Não há como desassociar essa problemática de uma cultura historicamente preconceituosa e primordialmente machista. Ana Dilza Maria, coordenadora do Eixo de enfrentamento da violência contra a mulher do Coletivo Feminista Cunhã, destacou o fato de existirem vários avanços nos atendimentos feitos às mulheres violentadas, embora as medidas preventivas ainda sejam embrionárias. “Não adianta estarmos chorando e nos angustiando apenas quando a mídia revela sofrimentos extremos. Precisamos nos indignar com o sofrimento cotidiano: a mulher que ganha menos trabalhando o mesmo número de horas e na mesma função que os homens; a mulher espancada pelo meu vizinho diariamente e eu não me envolvo; as crianças que chegam com vários indícios de abuso”, exemplificou.

Embora cada um dos casos tenha suas especificidades, alguns traços os aproximam. Em três deles os acusados tinham antecedentes criminais; em pelo menos dois (ainda há controvérsias no caso da Paraíba) os envolvidos estavam sob o efeito de drogas. O caso de Maria Alice Seabra foge um pouco ao padrão dos demais – havia uma relação próxima entre ela e o assassino, além do crime ter sido orquestrado há pelo menos três anos. As quatro histórias são marcadas por agressões,
torturas e extrema crueldade. Todos os réus disseram que não tinha a intenção prévia de matar suas vítimas.

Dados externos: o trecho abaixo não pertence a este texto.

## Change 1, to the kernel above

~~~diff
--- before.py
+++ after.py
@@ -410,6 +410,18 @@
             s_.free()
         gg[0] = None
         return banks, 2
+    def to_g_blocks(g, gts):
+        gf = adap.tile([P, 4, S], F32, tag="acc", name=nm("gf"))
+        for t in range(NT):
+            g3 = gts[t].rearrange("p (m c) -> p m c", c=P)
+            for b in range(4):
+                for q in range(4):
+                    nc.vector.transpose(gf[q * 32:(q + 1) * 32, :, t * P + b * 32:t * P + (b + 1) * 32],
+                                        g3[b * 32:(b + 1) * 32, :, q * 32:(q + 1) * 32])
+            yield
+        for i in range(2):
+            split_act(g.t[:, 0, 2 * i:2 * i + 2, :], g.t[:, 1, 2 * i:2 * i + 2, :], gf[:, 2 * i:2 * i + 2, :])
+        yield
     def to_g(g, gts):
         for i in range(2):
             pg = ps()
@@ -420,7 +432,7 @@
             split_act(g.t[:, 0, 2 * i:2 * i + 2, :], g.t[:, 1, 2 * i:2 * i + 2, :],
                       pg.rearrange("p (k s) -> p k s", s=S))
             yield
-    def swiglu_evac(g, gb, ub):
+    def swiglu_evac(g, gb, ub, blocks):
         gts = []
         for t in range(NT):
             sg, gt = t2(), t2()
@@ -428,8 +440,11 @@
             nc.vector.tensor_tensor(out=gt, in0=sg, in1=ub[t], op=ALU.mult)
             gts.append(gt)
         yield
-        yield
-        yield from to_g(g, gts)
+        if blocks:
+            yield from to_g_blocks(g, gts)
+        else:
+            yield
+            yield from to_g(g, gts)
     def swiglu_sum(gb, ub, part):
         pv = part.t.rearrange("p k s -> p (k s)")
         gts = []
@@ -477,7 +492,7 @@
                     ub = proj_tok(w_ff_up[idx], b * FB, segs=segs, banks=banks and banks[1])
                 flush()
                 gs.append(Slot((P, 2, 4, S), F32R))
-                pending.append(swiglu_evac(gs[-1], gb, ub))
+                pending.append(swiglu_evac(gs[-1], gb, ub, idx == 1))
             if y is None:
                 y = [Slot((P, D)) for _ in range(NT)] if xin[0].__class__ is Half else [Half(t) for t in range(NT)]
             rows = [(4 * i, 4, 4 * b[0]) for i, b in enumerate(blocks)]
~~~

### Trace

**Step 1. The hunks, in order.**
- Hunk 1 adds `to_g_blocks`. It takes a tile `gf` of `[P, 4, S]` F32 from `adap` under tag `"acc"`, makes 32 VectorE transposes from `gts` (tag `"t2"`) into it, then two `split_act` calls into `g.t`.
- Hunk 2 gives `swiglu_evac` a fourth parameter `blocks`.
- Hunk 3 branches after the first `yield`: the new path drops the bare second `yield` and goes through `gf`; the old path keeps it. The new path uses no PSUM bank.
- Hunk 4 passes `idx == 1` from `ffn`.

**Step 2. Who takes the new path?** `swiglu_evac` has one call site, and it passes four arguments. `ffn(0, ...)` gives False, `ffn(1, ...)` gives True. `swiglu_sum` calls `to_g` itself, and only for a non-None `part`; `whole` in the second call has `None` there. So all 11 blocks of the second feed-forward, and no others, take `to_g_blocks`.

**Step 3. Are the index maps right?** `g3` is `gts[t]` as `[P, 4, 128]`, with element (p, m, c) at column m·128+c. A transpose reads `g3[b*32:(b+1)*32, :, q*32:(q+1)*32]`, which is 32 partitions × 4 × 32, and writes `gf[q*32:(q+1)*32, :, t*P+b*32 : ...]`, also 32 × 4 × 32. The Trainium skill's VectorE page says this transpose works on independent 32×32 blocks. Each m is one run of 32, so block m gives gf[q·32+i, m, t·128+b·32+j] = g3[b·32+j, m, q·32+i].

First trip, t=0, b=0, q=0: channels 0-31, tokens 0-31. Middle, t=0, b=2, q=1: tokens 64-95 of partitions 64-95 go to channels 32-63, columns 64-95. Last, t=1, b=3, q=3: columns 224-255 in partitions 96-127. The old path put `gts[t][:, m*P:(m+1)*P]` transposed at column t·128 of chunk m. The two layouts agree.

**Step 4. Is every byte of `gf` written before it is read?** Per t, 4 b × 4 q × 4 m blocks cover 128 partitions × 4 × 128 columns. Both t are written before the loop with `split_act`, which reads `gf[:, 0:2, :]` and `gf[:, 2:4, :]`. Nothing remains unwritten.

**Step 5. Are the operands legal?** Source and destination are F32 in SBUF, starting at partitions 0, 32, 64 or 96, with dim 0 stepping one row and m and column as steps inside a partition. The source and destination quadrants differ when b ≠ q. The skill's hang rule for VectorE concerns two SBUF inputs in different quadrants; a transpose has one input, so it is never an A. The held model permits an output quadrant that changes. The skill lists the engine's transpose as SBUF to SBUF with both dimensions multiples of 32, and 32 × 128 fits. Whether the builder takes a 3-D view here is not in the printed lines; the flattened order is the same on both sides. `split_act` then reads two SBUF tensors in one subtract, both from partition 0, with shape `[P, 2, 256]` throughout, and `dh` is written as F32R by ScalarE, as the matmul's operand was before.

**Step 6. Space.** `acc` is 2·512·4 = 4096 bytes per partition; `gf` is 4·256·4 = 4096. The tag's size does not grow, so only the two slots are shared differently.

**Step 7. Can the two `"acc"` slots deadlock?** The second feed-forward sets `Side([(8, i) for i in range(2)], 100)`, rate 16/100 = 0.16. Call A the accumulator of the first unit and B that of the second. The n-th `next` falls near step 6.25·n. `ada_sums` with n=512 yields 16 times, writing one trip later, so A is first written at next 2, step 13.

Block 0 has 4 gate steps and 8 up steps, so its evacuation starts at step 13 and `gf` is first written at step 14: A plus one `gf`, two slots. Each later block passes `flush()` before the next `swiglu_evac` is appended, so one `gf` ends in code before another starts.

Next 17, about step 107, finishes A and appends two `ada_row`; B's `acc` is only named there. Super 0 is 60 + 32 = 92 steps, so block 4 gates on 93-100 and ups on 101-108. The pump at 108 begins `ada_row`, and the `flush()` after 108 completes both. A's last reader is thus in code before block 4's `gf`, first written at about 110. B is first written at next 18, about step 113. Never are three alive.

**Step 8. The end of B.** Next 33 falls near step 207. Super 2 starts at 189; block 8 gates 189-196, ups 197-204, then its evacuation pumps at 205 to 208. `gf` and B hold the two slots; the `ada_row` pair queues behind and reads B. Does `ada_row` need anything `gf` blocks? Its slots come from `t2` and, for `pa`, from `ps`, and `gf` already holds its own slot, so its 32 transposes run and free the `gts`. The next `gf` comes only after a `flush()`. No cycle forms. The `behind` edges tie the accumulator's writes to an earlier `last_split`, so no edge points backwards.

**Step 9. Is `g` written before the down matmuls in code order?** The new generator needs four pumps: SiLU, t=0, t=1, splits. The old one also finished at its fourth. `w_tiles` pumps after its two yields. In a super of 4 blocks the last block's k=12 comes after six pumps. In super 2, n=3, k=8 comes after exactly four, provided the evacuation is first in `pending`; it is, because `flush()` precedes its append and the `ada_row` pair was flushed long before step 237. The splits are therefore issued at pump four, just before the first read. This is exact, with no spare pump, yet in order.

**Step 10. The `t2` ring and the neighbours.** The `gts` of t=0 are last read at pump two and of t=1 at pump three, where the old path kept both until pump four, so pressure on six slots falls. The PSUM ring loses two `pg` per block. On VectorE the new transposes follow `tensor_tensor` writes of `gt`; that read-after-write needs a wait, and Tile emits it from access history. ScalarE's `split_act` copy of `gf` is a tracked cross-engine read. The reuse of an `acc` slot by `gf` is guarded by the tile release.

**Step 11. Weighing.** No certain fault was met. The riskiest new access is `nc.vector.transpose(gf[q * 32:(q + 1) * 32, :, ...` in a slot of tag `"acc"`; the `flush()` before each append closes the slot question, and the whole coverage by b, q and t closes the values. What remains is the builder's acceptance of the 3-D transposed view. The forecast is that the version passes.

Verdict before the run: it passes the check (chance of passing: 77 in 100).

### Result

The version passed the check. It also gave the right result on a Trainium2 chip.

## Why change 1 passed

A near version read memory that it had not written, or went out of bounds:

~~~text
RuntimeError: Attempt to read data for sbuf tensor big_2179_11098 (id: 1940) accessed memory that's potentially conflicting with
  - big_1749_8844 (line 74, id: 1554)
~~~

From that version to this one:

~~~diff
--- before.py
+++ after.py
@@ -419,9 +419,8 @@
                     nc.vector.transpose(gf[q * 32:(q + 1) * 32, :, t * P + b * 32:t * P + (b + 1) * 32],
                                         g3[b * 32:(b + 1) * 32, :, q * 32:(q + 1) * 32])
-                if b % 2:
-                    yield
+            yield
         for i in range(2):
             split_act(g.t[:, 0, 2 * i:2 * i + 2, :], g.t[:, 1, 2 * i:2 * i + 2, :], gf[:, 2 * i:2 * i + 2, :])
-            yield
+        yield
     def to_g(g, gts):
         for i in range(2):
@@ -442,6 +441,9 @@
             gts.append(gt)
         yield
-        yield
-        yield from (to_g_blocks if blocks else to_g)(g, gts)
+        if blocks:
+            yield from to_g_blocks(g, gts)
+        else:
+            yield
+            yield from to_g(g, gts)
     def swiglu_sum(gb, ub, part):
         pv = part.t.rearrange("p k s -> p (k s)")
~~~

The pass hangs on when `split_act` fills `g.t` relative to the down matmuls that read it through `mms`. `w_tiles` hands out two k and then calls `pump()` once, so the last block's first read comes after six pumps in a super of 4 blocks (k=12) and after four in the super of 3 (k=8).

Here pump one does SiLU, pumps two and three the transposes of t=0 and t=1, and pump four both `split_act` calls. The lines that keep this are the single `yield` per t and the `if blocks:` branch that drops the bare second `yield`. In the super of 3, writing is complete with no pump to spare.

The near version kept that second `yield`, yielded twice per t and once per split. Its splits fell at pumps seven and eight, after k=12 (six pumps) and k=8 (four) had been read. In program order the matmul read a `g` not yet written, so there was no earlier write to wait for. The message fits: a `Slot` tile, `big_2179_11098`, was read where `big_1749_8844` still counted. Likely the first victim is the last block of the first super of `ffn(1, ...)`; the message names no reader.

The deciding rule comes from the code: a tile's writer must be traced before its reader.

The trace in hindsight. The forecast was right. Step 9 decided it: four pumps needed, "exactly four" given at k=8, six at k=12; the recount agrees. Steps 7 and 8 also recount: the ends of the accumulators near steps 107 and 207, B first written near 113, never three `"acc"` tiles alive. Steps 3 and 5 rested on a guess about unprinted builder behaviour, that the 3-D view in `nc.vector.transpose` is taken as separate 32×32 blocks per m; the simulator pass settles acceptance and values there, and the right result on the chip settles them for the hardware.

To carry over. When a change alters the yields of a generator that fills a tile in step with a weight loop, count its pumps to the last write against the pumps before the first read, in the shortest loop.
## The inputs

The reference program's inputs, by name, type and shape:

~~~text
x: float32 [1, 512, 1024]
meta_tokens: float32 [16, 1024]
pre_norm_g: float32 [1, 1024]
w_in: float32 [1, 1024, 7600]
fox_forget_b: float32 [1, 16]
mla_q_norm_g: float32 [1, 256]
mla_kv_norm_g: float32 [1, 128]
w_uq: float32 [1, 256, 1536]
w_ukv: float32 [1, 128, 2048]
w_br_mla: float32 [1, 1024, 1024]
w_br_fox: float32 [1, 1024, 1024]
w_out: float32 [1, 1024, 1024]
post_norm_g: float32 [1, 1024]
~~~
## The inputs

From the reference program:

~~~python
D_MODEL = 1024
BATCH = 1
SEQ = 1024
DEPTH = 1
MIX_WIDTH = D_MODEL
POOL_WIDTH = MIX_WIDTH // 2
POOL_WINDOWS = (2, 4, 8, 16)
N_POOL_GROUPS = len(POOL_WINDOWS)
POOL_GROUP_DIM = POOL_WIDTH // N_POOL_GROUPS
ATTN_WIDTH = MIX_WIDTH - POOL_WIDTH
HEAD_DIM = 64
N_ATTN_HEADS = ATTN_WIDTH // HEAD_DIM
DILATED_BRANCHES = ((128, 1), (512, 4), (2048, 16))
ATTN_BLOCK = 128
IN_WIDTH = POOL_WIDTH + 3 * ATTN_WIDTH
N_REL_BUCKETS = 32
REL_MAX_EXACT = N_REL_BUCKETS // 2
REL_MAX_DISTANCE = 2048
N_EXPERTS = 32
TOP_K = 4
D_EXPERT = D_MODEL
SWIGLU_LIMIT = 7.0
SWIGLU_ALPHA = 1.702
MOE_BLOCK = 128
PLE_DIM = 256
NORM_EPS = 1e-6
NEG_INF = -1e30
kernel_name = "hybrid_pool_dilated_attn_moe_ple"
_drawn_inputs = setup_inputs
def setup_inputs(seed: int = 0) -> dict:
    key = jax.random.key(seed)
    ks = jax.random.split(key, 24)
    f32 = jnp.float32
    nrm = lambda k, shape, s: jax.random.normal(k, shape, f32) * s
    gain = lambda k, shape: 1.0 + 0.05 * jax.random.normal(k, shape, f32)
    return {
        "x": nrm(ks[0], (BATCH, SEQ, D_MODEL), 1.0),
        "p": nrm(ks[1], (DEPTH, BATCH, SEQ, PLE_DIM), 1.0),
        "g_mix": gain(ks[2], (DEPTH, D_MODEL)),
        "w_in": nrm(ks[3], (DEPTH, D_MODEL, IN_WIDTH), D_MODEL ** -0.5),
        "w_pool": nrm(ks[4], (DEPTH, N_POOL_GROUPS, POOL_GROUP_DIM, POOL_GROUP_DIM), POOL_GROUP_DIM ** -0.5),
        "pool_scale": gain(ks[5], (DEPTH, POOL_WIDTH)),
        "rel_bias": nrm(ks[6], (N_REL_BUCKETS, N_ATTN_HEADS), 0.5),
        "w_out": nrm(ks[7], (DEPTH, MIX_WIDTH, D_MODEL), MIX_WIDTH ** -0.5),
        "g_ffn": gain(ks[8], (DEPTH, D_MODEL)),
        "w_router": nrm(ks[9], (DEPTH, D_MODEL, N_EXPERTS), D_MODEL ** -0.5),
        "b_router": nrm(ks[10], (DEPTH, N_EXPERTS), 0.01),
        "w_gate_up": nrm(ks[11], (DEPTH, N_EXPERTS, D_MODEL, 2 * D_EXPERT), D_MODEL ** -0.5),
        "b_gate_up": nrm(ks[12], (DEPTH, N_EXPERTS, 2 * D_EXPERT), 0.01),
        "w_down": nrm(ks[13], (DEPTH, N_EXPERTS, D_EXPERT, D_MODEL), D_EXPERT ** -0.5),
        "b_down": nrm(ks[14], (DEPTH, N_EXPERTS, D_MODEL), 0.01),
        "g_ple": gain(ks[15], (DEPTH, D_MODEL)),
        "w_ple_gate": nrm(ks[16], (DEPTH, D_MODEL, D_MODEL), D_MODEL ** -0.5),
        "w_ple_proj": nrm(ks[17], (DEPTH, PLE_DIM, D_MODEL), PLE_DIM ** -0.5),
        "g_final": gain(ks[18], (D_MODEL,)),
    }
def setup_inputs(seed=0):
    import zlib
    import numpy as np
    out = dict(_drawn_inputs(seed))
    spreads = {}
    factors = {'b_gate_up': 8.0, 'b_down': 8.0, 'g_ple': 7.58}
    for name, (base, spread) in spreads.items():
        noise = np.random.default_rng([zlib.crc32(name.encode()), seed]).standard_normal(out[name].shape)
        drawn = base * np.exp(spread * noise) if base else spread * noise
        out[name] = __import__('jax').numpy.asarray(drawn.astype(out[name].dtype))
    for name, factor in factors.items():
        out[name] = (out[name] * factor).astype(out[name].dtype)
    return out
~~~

O Psicólogo Luan de Assis, que atua com crianças vítimas de violência sexual, tentou traçar um perfil dos criminosos através de uma das correntes da Psicologia. “A Psicanálise enxerga o sujeito como fruto do seu desenvolvimento psicossexual. Em algum ponto de suas fases de desenvolvimento, houve uma falha em sua formação. Esse sujeito então tem uma visão distorcida sobre si mesmo e necessita do uso da força para ter seu objeto de desejo. Isso faz com que ele não lide bem com frustrações e decepções, canalizando muitas vezes em comportamentos agressivos”, explicou. Ele também fez questão de enfatizar a cultura machista como um agravante para os acontecimentos.

A opinião de quem trabalha diretamente com o tema confirma os avanços no combate à violência contra a mulher. Ainda assim, os últimos casos amplificam a necessidade de mais ações contra essa problemática. Dados como o da OMS assustam ao mostrarem que um terço das mulheres do mundo é vítima de abusos. O feminicídio tem formas variadas e precisa ser compreendido em sua complexidade. Situações extremas como as recentes histórias de terror na região são as últimas consequências de pequenos acontecimentos cotidianos. Como a prevenção ainda é precária, os investimentos motivados pela violência de gênero são incalculáveis: gastos com saúde, policiamento especializado, abrigos, segurança e diversas outras medidas paliativas. Uma revolução cultural, ainda tímida, ganha força e surge como uma solução a longo prazo. Enquanto isto não se tornar realidade, ainda surgirão histórias assustadoras como as de Maria Alice, Caroline Teles e tantas outras.


Políticas Públicas e apoio

Desde os anos 70 há avanços e conquistas dos movimentos que lutam por igualdade entre os gêneros. Hoje existem delegacias especializadas, abrigos, associações, ONGs e várias outras instituições com essa finalidade. O Plano Nacional de Políticas para as Mulheres (PNPM), criado há pouco mais de uma década, busca através do diálogo com vários segmentos da sociedade, ratificar a autonomia e participação das mulheres em todos os âmbitos da vida, promover a igualdade e universalidade dos serviços e benefícios prestados pelo Estado.

No dia 9 de março, a presidente Dilma Rousseff sancionou a Lei do Feminicídio, que altera o código penal para prever casos de violência, menosprezo ou discriminação contra a condição de mulher como um tipo de homicídio qualificado, além de pontuar agravantes em casos de gestantes, menores de 14 e maiores de 60 anos e deficientes. A intenção é aumentar o rigor das punições em meio aos altos índices de violência contra as mulheres no Brasil. A Ministra da Secretaria de Políticas para as Mulheres, Eleonora Menicucci, destacou que a lei colocou o Brasil entre os 16 países da América Latina a tipificarem o crime contra as mulheres.